Data entries
* * * *

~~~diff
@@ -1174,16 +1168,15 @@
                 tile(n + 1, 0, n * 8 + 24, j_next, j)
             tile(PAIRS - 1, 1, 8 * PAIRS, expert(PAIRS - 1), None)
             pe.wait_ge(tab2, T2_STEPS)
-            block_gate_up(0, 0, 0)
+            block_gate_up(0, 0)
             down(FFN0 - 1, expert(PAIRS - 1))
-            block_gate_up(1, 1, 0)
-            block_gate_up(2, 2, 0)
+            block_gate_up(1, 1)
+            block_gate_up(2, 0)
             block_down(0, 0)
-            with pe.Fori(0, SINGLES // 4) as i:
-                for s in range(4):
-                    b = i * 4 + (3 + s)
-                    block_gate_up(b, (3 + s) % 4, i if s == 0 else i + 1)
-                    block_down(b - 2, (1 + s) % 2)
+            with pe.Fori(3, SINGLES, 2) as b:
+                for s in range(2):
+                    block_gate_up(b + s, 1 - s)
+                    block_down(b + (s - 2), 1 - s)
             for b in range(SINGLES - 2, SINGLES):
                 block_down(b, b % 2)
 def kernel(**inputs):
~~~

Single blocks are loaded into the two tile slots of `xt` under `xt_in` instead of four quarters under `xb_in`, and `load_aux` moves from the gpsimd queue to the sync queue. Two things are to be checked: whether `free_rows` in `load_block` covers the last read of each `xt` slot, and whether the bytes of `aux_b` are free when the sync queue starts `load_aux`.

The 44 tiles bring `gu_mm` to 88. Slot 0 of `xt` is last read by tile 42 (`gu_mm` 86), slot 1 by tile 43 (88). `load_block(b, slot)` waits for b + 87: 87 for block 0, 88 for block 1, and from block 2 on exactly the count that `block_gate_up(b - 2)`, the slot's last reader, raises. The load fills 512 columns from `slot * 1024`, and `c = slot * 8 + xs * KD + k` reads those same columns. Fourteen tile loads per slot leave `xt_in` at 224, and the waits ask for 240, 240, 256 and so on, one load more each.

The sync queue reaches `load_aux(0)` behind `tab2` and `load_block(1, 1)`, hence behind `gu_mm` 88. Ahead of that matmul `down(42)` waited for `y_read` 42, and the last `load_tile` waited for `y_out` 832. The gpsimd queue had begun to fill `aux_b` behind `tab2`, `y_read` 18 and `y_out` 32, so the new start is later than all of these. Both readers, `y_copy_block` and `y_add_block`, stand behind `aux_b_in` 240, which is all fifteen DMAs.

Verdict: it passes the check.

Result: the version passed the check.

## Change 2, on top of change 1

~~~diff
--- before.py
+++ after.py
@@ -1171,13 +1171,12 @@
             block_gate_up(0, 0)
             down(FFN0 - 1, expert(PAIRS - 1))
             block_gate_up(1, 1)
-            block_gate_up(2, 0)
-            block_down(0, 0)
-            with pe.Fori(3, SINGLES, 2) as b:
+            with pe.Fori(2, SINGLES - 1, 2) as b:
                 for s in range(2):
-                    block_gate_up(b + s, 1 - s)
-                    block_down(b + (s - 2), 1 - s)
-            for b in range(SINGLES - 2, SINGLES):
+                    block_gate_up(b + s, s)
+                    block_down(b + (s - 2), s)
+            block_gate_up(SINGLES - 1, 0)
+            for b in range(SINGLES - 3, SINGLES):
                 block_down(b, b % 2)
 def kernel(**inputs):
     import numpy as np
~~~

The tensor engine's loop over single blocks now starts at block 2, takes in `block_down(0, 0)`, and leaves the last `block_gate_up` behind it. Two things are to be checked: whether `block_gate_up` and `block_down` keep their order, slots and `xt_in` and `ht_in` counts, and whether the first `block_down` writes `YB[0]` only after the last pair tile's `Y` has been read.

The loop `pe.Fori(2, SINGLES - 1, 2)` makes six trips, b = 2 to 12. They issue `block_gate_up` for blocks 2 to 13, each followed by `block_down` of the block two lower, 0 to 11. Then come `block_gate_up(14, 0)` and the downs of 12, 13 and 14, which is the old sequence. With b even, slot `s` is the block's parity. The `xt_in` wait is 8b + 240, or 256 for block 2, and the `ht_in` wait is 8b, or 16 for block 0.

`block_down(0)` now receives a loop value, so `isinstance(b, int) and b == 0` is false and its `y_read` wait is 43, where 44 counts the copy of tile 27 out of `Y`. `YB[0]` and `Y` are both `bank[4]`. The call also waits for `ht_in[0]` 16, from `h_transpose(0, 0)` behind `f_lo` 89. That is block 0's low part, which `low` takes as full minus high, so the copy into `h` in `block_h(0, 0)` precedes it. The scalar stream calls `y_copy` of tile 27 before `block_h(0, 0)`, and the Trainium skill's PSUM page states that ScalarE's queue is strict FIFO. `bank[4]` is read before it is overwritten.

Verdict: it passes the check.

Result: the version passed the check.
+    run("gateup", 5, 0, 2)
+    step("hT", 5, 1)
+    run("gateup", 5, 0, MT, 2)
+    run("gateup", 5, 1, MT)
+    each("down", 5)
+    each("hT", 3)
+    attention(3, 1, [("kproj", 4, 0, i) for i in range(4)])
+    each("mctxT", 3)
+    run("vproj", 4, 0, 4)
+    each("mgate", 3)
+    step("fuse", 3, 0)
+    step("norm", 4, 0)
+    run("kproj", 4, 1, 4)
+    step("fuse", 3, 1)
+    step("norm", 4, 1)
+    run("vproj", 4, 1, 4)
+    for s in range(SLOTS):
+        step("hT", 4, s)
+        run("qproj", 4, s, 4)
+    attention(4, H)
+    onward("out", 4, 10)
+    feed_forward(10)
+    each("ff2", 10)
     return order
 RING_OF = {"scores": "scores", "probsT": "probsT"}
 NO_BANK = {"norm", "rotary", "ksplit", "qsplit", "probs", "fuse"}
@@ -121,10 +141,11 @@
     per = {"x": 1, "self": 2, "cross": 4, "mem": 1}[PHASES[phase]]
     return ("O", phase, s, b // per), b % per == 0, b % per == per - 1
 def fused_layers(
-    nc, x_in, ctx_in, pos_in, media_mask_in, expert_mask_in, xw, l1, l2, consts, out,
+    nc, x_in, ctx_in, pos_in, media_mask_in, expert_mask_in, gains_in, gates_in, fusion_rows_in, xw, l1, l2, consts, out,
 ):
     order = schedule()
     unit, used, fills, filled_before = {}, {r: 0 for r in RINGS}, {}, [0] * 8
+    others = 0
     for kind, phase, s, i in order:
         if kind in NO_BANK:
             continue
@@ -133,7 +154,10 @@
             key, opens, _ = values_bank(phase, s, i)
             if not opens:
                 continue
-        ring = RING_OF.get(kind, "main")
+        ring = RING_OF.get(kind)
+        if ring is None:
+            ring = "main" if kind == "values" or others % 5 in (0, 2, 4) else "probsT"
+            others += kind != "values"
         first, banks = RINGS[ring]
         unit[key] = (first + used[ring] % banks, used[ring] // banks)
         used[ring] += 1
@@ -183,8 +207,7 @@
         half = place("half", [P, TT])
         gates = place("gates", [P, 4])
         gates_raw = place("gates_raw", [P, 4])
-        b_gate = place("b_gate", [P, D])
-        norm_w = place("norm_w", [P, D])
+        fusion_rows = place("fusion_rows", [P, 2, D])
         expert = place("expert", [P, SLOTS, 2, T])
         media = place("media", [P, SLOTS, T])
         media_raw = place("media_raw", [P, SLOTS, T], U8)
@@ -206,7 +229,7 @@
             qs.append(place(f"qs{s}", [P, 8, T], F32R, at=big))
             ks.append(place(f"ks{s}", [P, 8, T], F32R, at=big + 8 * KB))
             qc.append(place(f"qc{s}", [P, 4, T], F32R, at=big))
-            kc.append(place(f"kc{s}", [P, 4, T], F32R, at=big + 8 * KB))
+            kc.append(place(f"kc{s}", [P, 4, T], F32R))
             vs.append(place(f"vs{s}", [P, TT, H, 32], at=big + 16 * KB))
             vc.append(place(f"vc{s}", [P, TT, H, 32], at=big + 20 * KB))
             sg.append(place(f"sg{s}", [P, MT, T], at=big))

* * * *

• _Exercise requirements_: The response must consist solely of the lines from the top of the records through the line holding "The 44 tiles", copied word for word.

• _Answer space_:
~~~diff
@@ -1174,16 +1168,15 @@
                 tile(n + 1, 0, n * 8 + 24, j_next, j)
             tile(PAIRS - 1, 1, 8 * PAIRS, expert(PAIRS - 1), None)
             pe.wait_ge(tab2, T2_STEPS)
-            block_gate_up(0, 0, 0)
+            block_gate_up(0, 0)
             down(FFN0 - 1, expert(PAIRS - 1))
-            block_gate_up(1, 1, 0)
-            block_gate_up(2, 2, 0)
+            block_gate_up(1, 1)
+            block_gate_up(2, 0)
             block_down(0, 0)
-            with pe.Fori(0, SINGLES // 4) as i:
-                for s in range(4):
-                    b = i * 4 + (3 + s)
-                    block_gate_up(b, (3 + s) % 4, i if s == 0 else i + 1)
-                    block_down(b - 2, (1 + s) % 2)
+            with pe.Fori(3, SINGLES, 2) as b:
+                for s in range(2):
+                    block_gate_up(b + s, 1 - s)
+                    block_down(b + (s - 2), 1 - s)
             for b in range(SINGLES - 2, SINGLES):
                 block_down(b, b % 2)
 def kernel(**inputs):
~~~

Single blocks are loaded into the two tile slots of `xt` under `xt_in` instead of four quarters under `xb_in`, and `load_aux` moves from the gpsimd queue to the sync queue. Two things are to be checked: whether `free_rows` in `load_block` covers the last read of each `xt` slot, and whether the bytes of `aux_b` are free when the sync queue starts `load_aux`.

The 44 tiles bring `gu_mm` to 88. Slot 0 of `xt` is last read by tile 42 (`gu_mm` 86), slot 1 by tile 43 (88). `load_block(b, slot)` waits for b + 87: 87 for block 0, 88 for block 1, and from block 2 on exactly the count that `block_gate_up(b - 2)`, the slot's last reader, raises. The load fills 512 columns from `slot * 1024`, and `c = slot * 8 + xs * KD + k` reads those same columns. Fourteen tile loads per slot leave `xt_in` at 224, and the waits ask for 240, 240, 256 and so on, one load more each.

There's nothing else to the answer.